こうして、さまざまな実験に目を通すことによって、女っぽい名前より男っぽい名前の方が裁判官として出世する現象は起こりえるかもしれないと私は思うようになってます。完全に合致するような実験までは見出せてませんが、これを成立させる道筋は組み立てられそうです。以下やっていくとします。

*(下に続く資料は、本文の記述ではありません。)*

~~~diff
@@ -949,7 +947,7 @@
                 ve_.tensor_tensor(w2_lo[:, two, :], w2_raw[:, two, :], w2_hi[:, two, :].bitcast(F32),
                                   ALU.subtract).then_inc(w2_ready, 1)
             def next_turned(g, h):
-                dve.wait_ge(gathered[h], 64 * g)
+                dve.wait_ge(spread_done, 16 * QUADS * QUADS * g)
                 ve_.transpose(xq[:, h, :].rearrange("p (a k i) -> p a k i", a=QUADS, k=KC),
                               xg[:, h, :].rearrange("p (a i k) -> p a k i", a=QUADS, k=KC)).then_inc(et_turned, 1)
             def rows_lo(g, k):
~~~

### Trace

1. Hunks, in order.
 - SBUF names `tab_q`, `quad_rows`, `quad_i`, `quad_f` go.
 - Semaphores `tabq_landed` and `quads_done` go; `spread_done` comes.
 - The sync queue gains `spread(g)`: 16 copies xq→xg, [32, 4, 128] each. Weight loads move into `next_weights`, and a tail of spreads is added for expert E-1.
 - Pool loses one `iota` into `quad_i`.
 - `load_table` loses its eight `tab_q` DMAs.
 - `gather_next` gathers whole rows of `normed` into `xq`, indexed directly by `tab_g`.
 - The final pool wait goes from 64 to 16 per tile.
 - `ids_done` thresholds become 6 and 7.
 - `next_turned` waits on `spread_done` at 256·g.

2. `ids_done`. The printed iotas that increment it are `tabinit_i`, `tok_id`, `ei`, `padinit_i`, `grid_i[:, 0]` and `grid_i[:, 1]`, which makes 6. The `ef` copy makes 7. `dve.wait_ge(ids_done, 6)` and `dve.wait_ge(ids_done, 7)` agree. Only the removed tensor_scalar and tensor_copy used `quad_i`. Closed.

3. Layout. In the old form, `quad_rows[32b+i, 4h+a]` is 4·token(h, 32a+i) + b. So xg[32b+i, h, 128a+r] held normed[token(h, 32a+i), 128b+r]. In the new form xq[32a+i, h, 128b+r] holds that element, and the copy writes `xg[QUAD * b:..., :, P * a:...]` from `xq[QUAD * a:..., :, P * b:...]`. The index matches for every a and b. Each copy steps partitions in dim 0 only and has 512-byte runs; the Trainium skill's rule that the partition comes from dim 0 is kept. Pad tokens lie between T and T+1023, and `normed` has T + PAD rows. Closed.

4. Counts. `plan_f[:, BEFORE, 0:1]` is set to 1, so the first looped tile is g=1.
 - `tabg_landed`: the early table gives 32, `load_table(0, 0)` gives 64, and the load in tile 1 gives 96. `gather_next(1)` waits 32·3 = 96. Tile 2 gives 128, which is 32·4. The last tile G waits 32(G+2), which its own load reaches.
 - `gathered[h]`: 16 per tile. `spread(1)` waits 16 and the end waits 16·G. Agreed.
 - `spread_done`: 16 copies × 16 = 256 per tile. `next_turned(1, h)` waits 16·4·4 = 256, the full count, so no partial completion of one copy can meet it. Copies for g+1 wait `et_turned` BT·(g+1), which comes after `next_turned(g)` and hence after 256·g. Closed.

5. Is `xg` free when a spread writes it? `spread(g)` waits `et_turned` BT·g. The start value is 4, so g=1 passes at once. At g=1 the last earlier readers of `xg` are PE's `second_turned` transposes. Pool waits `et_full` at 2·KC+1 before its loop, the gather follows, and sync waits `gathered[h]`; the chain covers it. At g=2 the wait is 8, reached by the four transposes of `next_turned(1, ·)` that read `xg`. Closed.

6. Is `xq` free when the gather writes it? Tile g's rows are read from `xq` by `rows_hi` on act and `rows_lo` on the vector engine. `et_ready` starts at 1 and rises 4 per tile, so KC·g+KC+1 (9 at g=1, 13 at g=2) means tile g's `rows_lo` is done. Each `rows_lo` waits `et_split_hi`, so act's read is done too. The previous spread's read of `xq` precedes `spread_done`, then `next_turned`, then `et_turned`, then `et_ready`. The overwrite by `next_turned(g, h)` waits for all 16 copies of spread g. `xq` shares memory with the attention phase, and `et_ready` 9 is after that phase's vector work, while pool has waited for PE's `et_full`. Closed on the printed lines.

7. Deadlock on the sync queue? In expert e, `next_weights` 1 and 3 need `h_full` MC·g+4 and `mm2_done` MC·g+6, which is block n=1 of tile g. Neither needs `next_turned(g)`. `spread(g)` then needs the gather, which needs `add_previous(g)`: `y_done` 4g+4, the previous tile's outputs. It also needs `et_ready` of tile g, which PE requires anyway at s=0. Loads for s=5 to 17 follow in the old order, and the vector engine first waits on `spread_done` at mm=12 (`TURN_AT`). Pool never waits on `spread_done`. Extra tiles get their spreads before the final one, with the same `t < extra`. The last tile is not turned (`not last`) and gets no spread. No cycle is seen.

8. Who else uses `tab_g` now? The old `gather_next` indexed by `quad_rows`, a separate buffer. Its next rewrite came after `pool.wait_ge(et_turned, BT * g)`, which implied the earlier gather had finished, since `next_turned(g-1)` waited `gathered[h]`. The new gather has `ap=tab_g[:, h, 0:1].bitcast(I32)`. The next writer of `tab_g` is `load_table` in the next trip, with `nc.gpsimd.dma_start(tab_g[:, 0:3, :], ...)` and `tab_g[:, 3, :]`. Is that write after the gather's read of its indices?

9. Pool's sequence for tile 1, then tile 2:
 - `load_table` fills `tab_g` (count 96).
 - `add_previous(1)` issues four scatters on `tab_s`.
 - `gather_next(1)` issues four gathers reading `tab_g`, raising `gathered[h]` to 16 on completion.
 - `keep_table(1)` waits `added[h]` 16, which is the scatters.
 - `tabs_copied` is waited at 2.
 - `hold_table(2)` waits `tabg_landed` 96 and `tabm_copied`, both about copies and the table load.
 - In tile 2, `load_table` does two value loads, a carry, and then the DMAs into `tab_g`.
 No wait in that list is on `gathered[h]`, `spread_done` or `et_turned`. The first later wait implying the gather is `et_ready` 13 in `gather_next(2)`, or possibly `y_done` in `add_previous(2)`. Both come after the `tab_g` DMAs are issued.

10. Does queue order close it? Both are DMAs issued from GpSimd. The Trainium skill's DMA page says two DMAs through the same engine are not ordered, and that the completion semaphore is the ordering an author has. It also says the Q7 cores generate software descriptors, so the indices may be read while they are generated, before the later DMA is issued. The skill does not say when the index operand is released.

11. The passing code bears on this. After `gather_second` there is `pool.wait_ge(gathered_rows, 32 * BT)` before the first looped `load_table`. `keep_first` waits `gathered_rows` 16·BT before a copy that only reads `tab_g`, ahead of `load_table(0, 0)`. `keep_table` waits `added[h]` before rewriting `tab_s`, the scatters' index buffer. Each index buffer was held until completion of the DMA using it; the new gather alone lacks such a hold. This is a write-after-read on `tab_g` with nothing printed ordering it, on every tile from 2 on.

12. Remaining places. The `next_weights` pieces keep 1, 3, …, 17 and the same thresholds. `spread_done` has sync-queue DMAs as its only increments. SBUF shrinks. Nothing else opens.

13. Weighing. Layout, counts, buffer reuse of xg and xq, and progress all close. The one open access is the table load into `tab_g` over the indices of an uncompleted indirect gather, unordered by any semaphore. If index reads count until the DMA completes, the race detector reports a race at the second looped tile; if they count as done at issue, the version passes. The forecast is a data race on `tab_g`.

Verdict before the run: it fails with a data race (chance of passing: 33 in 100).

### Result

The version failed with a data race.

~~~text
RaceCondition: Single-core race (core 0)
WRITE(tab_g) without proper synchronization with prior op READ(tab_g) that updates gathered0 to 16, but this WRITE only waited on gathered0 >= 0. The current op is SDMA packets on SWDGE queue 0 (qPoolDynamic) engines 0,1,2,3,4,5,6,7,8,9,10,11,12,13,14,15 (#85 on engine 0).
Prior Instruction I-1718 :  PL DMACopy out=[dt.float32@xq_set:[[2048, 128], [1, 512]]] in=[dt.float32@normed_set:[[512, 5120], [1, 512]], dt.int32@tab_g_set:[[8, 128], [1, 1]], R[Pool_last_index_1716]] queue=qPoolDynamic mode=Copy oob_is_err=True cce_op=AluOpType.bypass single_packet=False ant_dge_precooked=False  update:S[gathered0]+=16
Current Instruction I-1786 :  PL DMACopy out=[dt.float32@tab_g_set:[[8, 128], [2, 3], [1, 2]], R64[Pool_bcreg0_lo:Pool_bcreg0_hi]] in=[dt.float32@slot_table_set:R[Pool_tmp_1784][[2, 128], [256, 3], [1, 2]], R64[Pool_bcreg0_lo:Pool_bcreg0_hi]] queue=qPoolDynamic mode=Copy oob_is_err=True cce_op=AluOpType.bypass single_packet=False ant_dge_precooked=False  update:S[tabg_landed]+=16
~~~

飯田 健、松林哲也、大村華子政治行動論 — 有権者は政治を変えられるのか』 何を根拠に人は投票するのかについてぼんやりとはわかっていたつもりでも、改めて考えたことはなかったので、なんか読んだ方がよさそう。この本がいいのかどうかわからないけれど。

 

 

政治意識の男女の偏在

 

vivanon_sentenceここまで書いてきたような単純接触効果や潜在的エゴティズムと直接関わるものではないながら、前田幸男「投票行動の理論と日本政治研究 : 社会的影響仮説 を素材に」は、「社会環境が個人の決定にどう影響するのか」を考える上で大いに参考になりました。

この一文は投票行動の研究を時系列に概説した内容で、何にどう影響されて人は投票するのかってことを見ることができます。

前回見たようにメディアによる影響も大きく左右します。さらには家族・友人・知人・隣人・同僚といった人的環境が大いに関わっています。小池百合子が好きでも、たしなめる知人がいると考え方を変える人も出てきます。

政治的心情としてはA党を支持しているはずの人が、周辺の人に頼まれたり、影響を受けたりしてB党に投票を変更することがあるのは実感しやすいところです。

また、A党を支持する人が、同様の考え方をする人と多く接することでA党の支持を強固にすることも実感しやすい。SNSはこの点でも作用しましょう。